Wednesday, 12 October 2011

Slovakia chief Gasparovic heads home to crisis


Slovakia’s president is cutting short a trip to Asia to return home to help solve a political crisis after parliament refused to endorse more powers for an EU bailout fund and the government collapsed.

The presidential office says Ivan Gasparovic, who is visiting Indonesia and the Philippines, is expected to come back on Thursday, not on Saturday as originally scheduled.

Mr Gasparovic will dismiss prime minister Iveta Radicova and her coalition government after they lost a confidence vote on Tuesday due to a rebellion against the EU fund from a coalition partner.

Mr Gasparovic could also name a new premier. Early elections are an option if approved by Parliament.

Slovakia’s leaders earlier pledged to rescue the key euro bailout bill, which was rejected by parliament, triggering the collapse of the government and threatening Europe-wide efforts to ease the debt crisis threatening the world’s economy

Late last night the outgoing prime minister, Iveta Radicova, and her main opponent said they would work to approve the bill quickly.

The agreement to talk came shortly after parliament voted against the expanded euro bailout fund – a vote Ms Radicova had tied to a confidence measure.

Parliament is due to convene again tomorrow, but it is not clear when another vote might be held.

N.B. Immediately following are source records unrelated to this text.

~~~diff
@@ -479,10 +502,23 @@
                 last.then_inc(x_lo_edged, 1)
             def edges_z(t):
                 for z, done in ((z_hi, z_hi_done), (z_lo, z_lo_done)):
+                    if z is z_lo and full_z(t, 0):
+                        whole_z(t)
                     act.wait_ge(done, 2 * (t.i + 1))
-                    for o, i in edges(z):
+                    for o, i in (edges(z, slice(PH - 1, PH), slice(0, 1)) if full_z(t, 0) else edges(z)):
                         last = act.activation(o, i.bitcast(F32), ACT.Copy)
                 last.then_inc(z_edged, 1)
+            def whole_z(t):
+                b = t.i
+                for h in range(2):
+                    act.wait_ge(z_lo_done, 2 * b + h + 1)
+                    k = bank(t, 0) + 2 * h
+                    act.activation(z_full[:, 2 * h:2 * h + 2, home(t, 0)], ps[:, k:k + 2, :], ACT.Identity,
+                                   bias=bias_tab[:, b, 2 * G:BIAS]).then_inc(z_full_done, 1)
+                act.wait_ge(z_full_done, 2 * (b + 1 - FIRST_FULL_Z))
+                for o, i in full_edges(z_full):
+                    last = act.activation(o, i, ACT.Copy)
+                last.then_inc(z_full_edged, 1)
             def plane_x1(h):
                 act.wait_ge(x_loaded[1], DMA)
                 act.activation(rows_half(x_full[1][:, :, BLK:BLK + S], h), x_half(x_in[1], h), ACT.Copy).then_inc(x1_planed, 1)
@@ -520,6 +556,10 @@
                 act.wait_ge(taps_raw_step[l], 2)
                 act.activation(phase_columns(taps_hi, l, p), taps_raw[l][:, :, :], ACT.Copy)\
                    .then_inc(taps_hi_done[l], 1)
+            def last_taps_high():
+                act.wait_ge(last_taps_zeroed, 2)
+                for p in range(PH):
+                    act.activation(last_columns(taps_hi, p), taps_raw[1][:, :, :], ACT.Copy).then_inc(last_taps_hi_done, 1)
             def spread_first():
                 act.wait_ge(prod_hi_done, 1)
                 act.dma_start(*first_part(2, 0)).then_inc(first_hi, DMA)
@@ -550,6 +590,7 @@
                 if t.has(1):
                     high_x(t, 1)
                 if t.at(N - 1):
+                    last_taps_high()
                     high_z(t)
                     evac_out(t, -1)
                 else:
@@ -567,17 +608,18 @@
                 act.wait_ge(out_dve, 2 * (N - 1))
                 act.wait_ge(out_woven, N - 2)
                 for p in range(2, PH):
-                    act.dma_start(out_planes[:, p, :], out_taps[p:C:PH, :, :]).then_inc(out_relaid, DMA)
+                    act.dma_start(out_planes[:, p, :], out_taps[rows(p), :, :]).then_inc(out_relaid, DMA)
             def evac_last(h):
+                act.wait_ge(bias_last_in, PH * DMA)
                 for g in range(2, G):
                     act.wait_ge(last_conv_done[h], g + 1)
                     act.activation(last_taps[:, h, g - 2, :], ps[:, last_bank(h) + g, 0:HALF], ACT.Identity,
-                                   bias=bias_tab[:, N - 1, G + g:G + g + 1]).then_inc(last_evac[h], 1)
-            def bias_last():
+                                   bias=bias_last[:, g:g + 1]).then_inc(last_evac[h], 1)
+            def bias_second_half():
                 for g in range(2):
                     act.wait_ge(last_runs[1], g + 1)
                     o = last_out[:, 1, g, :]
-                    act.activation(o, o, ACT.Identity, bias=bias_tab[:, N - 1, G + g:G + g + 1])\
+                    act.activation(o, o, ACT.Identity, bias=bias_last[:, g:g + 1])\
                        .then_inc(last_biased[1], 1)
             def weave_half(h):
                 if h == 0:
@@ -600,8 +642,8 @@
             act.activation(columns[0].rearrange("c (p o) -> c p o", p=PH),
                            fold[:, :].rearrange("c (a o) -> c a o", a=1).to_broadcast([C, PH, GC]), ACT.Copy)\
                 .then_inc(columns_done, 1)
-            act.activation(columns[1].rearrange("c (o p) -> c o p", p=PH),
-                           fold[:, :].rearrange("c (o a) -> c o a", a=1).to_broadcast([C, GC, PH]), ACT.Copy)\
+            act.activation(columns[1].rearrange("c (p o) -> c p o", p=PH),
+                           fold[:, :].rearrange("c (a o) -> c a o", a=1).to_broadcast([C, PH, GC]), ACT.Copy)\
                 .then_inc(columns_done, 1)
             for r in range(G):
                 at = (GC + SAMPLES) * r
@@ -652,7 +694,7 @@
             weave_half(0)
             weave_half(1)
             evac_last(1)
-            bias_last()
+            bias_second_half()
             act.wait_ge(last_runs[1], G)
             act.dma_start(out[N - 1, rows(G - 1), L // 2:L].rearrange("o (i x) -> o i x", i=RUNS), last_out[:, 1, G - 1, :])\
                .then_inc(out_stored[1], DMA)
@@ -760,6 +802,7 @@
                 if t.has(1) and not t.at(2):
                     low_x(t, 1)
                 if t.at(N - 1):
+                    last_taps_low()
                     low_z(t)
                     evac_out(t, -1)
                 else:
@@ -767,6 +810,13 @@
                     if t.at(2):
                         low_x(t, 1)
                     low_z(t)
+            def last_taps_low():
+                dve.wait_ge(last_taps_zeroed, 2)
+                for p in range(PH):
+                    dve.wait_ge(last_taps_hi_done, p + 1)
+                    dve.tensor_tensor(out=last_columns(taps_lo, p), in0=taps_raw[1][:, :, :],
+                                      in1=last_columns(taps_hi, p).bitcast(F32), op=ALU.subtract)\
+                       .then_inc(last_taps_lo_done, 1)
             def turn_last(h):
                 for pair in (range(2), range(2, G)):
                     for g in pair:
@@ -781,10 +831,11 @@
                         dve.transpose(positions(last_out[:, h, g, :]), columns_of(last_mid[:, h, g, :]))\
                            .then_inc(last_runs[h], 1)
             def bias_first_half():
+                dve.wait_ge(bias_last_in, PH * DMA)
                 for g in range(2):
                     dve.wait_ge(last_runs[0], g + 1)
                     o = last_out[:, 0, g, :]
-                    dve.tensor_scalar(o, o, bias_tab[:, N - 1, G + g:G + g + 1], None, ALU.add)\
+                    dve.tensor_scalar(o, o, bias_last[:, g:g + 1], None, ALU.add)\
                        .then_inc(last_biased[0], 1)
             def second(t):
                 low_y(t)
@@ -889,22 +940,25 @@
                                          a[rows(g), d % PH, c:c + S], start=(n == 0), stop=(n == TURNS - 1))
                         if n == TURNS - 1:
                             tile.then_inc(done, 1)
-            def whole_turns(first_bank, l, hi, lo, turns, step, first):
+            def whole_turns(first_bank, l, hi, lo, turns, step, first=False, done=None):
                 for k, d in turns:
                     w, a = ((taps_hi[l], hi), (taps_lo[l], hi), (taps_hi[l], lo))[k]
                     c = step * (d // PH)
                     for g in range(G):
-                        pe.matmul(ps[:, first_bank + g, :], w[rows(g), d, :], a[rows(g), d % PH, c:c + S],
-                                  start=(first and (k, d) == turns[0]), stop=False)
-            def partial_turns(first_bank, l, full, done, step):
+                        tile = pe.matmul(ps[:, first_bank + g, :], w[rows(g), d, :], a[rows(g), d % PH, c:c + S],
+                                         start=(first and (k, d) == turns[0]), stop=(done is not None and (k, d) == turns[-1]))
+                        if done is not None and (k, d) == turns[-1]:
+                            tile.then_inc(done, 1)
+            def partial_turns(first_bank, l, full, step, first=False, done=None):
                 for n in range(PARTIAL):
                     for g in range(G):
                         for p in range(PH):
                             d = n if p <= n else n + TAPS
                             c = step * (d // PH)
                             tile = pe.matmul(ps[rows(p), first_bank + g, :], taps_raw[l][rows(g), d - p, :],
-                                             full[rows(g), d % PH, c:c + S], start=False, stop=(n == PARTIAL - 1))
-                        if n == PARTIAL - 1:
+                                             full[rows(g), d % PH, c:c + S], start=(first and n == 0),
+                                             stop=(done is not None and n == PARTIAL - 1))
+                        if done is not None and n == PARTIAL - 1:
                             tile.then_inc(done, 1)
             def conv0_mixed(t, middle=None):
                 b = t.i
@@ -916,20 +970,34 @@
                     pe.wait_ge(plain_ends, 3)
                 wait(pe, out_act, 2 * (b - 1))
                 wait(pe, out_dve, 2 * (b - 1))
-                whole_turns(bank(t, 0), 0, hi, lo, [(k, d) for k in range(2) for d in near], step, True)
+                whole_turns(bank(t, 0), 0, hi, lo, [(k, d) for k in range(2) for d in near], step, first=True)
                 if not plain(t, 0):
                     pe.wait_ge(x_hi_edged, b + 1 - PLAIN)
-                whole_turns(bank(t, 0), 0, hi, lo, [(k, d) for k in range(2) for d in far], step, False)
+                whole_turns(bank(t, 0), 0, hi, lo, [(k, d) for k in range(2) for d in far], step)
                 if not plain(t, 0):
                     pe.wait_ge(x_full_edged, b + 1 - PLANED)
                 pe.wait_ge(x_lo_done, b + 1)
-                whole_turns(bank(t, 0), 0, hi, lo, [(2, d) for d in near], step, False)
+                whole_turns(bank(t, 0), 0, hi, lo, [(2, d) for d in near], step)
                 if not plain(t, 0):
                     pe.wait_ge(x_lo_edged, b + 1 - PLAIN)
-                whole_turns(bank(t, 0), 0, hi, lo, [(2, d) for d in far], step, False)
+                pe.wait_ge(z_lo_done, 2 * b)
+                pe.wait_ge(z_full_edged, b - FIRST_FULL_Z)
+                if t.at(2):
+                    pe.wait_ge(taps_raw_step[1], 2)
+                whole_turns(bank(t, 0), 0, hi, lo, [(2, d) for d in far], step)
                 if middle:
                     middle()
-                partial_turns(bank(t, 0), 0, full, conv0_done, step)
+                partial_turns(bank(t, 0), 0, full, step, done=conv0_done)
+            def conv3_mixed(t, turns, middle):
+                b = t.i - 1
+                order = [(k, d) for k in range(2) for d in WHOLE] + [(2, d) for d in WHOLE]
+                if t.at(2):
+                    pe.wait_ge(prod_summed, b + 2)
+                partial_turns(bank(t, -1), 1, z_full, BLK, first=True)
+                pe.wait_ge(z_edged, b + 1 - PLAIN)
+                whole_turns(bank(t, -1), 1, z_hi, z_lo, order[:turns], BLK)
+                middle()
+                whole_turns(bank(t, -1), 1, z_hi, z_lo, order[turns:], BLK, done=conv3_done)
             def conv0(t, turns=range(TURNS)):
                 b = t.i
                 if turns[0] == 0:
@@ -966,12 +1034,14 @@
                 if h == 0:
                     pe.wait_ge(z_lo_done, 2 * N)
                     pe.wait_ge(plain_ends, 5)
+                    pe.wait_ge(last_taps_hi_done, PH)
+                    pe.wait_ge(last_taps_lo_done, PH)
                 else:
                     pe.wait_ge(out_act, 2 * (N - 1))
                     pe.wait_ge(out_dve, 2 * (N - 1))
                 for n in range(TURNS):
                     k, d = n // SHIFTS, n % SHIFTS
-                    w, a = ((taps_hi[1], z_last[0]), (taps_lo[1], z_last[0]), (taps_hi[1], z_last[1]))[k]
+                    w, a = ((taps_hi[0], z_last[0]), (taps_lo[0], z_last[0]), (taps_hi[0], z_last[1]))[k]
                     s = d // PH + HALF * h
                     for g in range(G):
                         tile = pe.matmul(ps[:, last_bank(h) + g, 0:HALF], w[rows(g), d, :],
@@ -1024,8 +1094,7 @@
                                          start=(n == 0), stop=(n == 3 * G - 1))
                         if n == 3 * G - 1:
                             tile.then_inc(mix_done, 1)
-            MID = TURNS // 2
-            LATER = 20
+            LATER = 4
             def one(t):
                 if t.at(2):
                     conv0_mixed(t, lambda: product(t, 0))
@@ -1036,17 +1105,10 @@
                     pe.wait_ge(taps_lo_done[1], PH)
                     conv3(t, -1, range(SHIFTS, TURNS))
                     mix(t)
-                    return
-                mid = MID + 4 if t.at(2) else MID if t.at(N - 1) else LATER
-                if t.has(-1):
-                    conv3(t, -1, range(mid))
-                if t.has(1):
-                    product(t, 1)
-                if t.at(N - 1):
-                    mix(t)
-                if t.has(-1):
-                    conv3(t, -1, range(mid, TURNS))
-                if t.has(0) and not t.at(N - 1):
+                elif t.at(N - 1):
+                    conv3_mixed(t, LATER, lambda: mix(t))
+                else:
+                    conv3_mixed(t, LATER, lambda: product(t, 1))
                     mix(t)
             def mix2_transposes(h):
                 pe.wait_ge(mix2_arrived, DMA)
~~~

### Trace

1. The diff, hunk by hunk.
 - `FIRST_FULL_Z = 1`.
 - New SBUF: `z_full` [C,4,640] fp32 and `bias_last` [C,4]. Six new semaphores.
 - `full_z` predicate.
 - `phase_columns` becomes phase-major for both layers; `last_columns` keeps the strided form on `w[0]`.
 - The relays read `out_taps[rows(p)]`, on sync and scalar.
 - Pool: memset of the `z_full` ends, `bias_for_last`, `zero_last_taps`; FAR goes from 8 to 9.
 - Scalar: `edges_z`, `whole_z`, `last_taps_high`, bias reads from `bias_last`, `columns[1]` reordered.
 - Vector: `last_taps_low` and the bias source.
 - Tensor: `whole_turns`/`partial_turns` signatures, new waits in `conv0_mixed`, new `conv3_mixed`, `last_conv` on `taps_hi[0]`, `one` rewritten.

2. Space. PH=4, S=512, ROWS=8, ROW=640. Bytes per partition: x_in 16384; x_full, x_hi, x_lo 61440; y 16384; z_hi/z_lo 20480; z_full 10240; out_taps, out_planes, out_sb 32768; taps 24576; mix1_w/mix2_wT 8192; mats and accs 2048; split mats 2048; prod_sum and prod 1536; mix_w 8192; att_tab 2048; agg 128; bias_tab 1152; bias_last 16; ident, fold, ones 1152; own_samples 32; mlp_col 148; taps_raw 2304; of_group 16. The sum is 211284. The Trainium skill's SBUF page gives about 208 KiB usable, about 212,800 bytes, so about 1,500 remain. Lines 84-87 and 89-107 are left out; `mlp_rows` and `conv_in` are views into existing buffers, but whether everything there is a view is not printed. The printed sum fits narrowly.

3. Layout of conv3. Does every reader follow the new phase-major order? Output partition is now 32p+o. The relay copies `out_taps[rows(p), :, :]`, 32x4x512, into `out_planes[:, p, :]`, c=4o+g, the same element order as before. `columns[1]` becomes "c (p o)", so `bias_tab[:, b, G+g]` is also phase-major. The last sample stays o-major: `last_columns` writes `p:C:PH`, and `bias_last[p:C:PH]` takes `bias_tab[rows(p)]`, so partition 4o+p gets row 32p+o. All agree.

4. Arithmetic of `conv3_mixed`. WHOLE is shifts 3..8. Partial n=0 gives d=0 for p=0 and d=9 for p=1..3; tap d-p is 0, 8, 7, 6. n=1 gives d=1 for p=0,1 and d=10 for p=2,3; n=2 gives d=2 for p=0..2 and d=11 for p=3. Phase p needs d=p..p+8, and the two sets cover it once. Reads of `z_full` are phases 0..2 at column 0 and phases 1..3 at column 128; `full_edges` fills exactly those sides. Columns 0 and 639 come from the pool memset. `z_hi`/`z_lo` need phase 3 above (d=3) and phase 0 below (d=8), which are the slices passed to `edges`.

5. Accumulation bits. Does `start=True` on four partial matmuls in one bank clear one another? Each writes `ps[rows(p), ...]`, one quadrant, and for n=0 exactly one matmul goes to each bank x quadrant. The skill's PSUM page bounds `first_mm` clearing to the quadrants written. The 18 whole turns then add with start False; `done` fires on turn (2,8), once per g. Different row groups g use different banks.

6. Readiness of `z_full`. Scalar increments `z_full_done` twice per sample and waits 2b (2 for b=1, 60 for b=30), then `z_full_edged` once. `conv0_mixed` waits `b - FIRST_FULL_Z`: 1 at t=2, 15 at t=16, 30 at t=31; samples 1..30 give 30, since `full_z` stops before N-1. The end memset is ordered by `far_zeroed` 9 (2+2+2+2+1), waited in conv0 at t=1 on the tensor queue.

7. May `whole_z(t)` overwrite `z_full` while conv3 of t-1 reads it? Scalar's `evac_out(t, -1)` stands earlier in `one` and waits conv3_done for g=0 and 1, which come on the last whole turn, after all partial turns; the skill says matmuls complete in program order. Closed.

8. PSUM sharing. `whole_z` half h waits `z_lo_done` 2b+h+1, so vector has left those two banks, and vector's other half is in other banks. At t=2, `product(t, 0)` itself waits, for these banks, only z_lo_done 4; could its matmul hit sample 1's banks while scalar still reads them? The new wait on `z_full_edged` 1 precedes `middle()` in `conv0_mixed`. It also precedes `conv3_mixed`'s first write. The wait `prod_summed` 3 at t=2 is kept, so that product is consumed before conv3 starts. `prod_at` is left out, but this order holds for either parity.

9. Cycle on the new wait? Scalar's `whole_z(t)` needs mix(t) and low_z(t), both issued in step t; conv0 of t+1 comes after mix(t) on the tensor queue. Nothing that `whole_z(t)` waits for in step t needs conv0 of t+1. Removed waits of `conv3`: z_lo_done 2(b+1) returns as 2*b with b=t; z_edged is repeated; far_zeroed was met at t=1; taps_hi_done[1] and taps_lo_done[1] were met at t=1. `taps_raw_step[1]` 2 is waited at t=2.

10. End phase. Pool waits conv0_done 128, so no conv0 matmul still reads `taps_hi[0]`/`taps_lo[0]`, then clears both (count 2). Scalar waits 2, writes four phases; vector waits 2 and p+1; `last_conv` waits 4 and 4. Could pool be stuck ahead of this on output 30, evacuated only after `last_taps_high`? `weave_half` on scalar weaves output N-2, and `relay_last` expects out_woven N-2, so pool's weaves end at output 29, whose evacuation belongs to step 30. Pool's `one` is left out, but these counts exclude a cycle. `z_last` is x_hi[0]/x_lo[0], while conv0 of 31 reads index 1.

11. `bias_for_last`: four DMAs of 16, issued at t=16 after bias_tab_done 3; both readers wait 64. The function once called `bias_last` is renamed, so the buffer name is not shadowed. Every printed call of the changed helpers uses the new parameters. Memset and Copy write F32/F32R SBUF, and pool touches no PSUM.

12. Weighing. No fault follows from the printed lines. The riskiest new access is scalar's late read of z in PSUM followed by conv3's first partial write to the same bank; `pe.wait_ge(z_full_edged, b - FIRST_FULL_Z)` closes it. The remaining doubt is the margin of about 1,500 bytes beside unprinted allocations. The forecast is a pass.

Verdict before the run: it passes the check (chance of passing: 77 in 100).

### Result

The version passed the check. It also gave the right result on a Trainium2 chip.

The eyes of officials and investors around the world are on the small central European country, because expanding the fund requires the approval of all 17 countries that use the euro. Sixteen countries have already approved and now Slovakia – with a population of 5.5 million people – holds in its hands the fate of a measure that will affect all Europe, and by extension, the global economy.

“We decided that we have to do it as soon as possible,” Ms Radicova said after announcing her party would hold talks with the primary opposition party, led by former prime minister Robert Fico.
He took much the same line, saying: “Slovakia has to approve the fund.”

Mr Fico and his party had always supported expanding the fund expansion in principle, but said it would vote Yes only if the government agreed to call early elections.

Although approval of the measure seems likely, the drama and brinkmanship highlighted what has become a major issue in Europe’s debt saga: In a system where unanimity is required, even small countries wield great power.

Because major eurozone policies need the approval of all 17 countries that use the currency, Slovakia’s vote – the last – carried immense weight. For weeks it appeared certain it would reject boosting the bailout fund, unnerving financial markets and threatening the future of Europe’s plans to fight the crisis.

Experts said EU officials could possibly find a way around a Slovakian rejection of the bill to boost the powers and size of the bailout fund, the European Financial Stability Facility, or ESFS, but that doing so would carry costs to European unity.

In the longer term, the drama seems sure to add momentum to the push for nimbler rules to govern the 17-country eurozone, where government reaction to the unfolding crisis has seemed for many months to be behind the curve.